### Activity:
Of all the lines below, output only those starting at the one with "The count agrees." and ending at the one with "No cycle forms.", both ends included, exactly as written.

### Records for the task:
◆ ◆ ◆
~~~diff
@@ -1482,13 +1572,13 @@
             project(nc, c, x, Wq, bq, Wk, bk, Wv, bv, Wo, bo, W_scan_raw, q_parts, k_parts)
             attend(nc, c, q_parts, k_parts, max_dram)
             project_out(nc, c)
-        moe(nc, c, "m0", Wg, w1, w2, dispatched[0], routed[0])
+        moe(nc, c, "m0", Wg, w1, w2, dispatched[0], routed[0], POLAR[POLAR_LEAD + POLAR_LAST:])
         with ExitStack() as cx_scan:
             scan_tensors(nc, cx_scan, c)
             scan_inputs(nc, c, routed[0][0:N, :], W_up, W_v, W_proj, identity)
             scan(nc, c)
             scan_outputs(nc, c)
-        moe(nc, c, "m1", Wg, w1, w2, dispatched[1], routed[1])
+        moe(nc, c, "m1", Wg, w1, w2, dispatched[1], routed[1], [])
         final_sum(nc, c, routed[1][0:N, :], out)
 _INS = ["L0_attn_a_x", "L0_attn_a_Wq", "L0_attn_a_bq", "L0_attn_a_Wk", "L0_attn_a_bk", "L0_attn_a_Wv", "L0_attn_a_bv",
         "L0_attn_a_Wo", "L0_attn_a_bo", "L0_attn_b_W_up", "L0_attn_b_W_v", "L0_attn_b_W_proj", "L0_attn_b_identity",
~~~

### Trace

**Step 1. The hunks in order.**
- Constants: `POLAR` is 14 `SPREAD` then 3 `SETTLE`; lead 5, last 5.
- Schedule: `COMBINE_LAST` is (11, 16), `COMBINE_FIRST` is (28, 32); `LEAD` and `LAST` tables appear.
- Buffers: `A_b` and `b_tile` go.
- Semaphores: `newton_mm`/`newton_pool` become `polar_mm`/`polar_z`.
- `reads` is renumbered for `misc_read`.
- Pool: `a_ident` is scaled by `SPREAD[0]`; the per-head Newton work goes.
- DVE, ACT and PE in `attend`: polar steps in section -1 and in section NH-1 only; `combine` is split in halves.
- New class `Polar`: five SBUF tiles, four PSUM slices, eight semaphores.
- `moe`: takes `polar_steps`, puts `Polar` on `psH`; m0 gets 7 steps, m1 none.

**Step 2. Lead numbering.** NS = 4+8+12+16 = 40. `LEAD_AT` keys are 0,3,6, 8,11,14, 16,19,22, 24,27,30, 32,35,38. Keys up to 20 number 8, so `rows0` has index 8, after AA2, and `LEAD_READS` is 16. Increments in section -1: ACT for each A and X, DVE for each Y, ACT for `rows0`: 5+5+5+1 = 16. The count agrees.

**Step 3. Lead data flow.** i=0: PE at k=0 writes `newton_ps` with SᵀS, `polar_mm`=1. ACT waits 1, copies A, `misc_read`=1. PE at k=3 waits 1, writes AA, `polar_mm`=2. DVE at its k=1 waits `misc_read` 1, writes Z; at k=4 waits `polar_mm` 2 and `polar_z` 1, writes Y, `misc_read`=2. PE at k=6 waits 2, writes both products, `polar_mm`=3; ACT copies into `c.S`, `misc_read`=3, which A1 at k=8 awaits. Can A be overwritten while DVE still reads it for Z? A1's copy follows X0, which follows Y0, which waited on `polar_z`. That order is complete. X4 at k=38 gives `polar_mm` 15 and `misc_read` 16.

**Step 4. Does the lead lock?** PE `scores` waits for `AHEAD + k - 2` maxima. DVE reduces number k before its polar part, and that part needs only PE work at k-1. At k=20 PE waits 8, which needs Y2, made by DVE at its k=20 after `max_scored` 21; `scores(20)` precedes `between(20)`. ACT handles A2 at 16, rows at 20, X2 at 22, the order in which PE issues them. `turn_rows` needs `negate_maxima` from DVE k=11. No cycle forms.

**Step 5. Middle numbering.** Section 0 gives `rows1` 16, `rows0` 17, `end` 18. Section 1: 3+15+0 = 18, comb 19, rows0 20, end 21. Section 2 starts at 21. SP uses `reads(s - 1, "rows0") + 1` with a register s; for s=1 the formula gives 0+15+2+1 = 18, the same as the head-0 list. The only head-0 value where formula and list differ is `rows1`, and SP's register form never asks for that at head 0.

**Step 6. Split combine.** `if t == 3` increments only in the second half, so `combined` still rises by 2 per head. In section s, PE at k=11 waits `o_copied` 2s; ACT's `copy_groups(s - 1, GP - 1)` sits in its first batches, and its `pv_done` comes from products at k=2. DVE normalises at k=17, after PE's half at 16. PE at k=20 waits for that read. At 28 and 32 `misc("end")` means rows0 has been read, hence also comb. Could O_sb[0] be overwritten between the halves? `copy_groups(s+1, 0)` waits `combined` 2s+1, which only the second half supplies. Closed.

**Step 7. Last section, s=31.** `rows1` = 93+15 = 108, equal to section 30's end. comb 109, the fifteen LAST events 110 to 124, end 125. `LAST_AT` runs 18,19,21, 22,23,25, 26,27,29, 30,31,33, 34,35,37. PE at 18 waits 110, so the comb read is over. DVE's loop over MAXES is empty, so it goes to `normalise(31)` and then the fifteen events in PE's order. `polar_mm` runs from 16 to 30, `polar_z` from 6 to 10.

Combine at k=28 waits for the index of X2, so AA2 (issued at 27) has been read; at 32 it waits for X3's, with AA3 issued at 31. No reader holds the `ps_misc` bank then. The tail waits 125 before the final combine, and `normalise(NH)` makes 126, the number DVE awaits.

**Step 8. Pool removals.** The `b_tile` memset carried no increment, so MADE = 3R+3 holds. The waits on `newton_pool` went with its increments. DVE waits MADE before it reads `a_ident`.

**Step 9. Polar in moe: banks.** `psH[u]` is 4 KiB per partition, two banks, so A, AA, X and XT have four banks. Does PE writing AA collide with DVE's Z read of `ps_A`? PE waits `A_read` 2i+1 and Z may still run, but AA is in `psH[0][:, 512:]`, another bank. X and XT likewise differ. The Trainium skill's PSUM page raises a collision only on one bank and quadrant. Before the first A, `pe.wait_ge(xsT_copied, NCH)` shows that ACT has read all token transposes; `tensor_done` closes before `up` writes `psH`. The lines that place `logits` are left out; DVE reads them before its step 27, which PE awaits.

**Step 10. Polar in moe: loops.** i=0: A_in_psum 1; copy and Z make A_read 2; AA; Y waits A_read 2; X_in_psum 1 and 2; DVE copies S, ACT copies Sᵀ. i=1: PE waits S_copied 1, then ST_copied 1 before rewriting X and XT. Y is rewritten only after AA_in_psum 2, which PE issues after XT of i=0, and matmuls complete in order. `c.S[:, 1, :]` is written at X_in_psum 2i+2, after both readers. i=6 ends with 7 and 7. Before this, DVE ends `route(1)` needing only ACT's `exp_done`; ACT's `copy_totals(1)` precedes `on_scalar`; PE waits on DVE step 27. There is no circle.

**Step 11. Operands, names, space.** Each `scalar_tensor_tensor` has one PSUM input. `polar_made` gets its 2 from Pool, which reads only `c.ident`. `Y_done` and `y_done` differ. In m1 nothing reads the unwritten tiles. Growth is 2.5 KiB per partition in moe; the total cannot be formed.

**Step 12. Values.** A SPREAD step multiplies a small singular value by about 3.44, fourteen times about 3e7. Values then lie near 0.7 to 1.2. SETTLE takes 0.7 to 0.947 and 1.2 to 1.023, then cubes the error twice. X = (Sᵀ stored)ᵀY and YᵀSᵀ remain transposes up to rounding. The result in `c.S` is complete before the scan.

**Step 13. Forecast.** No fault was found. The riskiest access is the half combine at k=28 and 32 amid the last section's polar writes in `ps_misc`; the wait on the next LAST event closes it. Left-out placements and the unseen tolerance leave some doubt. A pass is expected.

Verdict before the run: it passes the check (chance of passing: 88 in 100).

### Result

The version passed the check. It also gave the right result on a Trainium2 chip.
◆ ◆ ◆
### Result:
**Step 2. Lead numbering.** NS = 4+8+12+16 = 40. `LEAD_AT` keys are 0,3,6, 8,11,14, 16,19,22, 24,27,30, 32,35,38. Keys up to 20 number 8, so `rows0` has index 8, after AA2, and `LEAD_READS` is 16. Increments in section -1: ACT for each A and X, DVE for each Y, ACT for `rows0`: 5+5+5+1 = 16. The count agrees.

**Step 3. Lead data flow.** i=0: PE at k=0 writes `newton_ps` with SᵀS, `polar_mm`=1. ACT waits 1, copies A, `misc_read`=1. PE at k=3 waits 1, writes AA, `polar_mm`=2. DVE at its k=1 waits `misc_read` 1, writes Z; at k=4 waits `polar_mm` 2 and `polar_z` 1, writes Y, `misc_read`=2. PE at k=6 waits 2, writes both products, `polar_mm`=3; ACT copies into `c.S`, `misc_read`=3, which A1 at k=8 awaits. Can A be overwritten while DVE still reads it for Z? A1's copy follows X0, which follows Y0, which waited on `polar_z`. That order is complete. X4 at k=38 gives `polar_mm` 15 and `misc_read` 16.

**Step 4. Does the lead lock?** PE `scores` waits for `AHEAD + k - 2` maxima. DVE reduces number k before its polar part, and that part needs only PE work at k-1. At k=20 PE waits 8, which needs Y2, made by DVE at its k=20 after `max_scored` 21; `scores(20)` precedes `between(20)`. ACT handles A2 at 16, rows at 20, X2 at 22, the order in which PE issues them. `turn_rows` needs `negate_maxima` from DVE k=11. No cycle forms.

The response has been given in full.